[Stored data]
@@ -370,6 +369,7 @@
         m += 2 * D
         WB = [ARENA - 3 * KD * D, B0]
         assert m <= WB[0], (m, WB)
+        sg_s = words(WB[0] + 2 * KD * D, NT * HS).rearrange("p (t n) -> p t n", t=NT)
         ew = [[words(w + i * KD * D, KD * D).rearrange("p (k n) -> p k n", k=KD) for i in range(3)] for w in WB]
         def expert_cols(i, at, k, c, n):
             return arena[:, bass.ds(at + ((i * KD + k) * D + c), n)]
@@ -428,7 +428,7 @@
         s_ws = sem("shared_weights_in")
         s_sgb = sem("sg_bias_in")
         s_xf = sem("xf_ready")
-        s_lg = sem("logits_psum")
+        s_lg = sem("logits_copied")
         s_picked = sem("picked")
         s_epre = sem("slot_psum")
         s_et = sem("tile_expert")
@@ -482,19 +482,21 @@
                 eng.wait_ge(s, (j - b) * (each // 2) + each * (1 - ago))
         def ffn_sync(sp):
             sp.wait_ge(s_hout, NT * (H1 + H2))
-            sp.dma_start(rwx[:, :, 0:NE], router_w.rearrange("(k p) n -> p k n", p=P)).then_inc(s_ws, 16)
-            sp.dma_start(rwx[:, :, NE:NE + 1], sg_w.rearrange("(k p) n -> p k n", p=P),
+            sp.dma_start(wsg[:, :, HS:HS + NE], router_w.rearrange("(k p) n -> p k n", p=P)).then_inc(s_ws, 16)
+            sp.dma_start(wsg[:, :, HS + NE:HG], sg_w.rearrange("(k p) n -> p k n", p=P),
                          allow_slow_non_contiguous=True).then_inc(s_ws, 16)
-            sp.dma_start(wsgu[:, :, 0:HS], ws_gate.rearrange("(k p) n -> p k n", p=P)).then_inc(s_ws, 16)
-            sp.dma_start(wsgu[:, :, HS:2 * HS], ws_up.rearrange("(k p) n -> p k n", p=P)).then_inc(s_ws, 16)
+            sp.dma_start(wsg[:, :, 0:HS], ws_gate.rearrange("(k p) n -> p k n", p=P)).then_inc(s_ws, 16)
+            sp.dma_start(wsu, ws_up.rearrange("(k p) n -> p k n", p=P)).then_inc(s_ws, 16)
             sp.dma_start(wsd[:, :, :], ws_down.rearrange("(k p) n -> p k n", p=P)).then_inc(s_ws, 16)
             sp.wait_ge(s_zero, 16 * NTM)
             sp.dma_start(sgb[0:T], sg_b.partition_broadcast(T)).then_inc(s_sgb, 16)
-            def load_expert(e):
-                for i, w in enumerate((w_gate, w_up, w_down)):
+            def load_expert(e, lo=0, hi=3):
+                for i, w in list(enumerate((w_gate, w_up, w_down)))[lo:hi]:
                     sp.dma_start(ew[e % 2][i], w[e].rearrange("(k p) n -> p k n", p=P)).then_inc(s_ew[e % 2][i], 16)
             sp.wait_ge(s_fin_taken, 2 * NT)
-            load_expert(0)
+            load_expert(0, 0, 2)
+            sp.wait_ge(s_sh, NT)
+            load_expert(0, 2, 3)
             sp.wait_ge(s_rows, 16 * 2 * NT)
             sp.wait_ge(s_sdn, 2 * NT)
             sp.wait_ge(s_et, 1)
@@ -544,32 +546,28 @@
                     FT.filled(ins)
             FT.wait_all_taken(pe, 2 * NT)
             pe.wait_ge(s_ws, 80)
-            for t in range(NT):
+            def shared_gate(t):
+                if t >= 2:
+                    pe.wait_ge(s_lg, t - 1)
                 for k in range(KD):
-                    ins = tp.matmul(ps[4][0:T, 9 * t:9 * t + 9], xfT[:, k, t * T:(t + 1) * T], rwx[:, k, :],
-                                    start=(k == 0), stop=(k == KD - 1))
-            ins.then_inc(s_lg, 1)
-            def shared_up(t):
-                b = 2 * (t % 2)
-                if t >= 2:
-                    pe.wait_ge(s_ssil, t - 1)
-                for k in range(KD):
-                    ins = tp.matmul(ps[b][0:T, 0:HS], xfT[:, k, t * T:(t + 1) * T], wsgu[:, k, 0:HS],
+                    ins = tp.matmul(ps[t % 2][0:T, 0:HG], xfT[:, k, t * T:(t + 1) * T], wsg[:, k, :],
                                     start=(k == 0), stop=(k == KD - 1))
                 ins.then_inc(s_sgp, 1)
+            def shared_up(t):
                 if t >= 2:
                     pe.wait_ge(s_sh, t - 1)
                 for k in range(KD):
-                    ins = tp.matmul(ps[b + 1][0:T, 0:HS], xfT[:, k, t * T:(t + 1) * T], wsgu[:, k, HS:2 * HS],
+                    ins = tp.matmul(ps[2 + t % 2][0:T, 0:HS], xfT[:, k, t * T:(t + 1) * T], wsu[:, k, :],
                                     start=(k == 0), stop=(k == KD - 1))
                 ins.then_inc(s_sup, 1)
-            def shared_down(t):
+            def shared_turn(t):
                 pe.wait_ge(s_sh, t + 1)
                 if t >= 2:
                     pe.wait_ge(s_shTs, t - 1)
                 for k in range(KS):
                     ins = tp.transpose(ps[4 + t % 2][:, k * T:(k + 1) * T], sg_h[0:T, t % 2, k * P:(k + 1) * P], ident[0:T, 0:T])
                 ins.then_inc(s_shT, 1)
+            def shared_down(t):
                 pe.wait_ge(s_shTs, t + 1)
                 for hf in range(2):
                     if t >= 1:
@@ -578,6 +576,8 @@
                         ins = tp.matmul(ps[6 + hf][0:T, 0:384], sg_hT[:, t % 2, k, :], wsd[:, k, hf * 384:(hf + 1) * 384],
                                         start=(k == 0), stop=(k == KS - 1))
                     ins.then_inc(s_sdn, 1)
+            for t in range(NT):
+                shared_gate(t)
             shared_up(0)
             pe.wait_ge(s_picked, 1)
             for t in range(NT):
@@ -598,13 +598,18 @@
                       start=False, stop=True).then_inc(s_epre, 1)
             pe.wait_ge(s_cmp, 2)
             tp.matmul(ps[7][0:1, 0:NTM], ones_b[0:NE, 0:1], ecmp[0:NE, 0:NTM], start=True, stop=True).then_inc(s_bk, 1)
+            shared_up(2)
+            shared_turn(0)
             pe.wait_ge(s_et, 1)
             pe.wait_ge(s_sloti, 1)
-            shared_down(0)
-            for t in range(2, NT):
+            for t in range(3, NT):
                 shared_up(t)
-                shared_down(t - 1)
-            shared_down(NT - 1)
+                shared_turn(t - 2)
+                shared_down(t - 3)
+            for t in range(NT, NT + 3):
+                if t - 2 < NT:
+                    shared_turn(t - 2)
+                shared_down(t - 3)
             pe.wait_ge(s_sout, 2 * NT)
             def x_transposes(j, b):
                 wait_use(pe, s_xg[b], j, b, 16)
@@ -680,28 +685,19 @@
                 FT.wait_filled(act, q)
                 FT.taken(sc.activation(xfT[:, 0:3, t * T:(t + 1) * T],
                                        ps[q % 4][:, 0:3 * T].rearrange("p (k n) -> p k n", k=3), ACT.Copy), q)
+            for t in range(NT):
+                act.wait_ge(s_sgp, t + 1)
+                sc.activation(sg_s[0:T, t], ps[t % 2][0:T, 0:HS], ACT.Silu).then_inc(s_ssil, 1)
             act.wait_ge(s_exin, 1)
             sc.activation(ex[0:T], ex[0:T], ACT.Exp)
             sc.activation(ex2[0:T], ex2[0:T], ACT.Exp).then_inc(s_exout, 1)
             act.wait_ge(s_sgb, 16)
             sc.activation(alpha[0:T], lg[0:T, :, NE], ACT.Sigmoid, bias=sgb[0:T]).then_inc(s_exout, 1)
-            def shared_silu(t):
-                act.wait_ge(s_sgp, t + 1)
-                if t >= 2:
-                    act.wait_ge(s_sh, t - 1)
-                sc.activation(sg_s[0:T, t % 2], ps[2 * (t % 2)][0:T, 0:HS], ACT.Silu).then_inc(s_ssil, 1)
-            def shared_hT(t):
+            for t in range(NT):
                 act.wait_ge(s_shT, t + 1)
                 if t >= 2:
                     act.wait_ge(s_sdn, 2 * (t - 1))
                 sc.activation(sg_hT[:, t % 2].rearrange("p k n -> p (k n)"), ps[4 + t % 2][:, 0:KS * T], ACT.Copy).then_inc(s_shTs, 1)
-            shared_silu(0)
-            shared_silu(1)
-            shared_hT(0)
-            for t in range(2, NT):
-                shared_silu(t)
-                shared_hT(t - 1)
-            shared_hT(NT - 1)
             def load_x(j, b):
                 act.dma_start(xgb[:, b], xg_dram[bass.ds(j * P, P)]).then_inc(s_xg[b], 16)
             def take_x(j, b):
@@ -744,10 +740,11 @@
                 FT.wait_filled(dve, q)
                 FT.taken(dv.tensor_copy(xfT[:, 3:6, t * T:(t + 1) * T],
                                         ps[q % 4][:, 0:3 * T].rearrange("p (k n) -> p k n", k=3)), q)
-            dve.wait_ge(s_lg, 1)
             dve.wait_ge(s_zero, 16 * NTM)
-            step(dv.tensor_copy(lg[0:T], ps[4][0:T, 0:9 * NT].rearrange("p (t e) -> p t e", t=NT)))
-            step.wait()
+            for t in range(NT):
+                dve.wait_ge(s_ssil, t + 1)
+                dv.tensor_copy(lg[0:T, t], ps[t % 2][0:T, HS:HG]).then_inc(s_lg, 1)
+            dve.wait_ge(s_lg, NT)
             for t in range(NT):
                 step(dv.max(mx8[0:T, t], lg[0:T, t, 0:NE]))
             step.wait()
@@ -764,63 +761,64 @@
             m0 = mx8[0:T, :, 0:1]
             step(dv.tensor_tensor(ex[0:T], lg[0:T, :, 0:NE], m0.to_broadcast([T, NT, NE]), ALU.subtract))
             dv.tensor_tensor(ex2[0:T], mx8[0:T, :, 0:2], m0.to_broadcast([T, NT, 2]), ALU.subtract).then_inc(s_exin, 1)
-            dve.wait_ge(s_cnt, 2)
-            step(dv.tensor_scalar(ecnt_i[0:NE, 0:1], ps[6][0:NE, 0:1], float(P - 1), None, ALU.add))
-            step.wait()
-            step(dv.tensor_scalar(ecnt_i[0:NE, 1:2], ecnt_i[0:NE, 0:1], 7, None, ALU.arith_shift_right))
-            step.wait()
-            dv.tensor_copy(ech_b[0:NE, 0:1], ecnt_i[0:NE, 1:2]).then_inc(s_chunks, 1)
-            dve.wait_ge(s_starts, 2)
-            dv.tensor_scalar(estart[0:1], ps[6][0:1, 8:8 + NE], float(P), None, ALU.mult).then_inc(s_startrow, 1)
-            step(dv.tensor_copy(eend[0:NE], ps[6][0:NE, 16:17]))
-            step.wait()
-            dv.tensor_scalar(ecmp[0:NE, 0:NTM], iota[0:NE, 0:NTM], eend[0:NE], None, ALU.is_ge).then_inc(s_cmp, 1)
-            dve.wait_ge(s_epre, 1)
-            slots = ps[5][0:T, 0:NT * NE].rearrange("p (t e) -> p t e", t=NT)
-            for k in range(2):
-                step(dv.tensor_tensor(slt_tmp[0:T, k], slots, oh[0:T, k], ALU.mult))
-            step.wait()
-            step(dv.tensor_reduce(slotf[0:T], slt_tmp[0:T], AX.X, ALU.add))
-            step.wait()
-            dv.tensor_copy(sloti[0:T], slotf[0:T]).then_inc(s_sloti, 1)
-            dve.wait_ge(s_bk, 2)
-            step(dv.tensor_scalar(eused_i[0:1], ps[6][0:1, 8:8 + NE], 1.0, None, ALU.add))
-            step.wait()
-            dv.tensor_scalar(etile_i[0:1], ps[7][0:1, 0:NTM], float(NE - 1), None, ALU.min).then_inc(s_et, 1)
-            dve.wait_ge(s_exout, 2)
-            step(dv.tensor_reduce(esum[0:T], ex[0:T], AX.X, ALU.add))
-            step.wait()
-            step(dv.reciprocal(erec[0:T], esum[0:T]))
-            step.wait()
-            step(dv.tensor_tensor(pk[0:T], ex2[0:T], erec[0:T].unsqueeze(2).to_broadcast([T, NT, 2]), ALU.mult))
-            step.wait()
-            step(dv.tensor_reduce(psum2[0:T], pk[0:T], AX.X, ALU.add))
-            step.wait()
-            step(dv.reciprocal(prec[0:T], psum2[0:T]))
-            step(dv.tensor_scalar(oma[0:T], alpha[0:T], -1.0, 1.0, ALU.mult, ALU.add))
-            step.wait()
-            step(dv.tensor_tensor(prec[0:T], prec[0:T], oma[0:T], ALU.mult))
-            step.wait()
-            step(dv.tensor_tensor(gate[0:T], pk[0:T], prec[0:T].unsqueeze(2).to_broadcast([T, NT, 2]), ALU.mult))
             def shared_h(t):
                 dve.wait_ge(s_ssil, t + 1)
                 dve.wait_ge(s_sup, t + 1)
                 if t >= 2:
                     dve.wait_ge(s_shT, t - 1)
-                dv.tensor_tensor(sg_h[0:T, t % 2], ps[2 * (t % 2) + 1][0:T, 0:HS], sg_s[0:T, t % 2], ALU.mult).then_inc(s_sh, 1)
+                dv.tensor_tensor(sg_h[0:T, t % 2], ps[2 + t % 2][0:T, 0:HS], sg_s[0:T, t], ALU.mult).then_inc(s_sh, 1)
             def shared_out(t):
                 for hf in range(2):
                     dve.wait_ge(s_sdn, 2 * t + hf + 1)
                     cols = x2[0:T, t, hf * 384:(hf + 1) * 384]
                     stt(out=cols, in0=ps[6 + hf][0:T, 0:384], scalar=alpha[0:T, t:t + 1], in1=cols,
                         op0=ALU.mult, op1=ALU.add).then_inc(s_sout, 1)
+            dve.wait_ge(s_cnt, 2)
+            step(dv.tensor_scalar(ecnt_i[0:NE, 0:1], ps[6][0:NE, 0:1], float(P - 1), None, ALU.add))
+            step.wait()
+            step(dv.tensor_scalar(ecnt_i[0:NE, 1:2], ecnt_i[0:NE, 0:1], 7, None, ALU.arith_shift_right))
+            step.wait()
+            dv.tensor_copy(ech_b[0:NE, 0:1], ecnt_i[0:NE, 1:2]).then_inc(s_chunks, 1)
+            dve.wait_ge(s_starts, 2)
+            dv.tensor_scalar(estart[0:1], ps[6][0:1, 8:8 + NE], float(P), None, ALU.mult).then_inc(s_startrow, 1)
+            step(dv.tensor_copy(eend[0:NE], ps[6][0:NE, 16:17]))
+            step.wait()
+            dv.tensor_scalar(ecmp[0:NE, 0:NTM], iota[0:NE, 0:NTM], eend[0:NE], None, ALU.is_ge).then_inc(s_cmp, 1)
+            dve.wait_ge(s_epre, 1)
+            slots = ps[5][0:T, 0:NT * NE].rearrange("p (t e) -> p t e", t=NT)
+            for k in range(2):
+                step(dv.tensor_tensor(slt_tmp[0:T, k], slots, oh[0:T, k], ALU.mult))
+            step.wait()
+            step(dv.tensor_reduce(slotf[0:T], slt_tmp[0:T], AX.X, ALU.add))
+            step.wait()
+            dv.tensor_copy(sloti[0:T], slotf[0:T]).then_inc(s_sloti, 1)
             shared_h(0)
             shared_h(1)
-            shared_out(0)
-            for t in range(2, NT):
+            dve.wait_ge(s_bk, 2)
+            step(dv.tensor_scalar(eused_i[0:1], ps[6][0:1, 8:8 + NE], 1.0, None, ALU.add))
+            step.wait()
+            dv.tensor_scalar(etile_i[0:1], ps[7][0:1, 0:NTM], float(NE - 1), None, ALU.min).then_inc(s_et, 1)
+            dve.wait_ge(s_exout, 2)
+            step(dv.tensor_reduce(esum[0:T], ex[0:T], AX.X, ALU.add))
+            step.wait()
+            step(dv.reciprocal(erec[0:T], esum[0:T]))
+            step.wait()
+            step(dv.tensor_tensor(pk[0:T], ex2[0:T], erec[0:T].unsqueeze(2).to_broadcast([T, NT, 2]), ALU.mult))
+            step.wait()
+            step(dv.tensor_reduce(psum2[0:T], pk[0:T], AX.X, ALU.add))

* **Directions**
Before answering, count every line of the records that contains "subtract"; the answer is that number and nothing more.

* **Result below**
2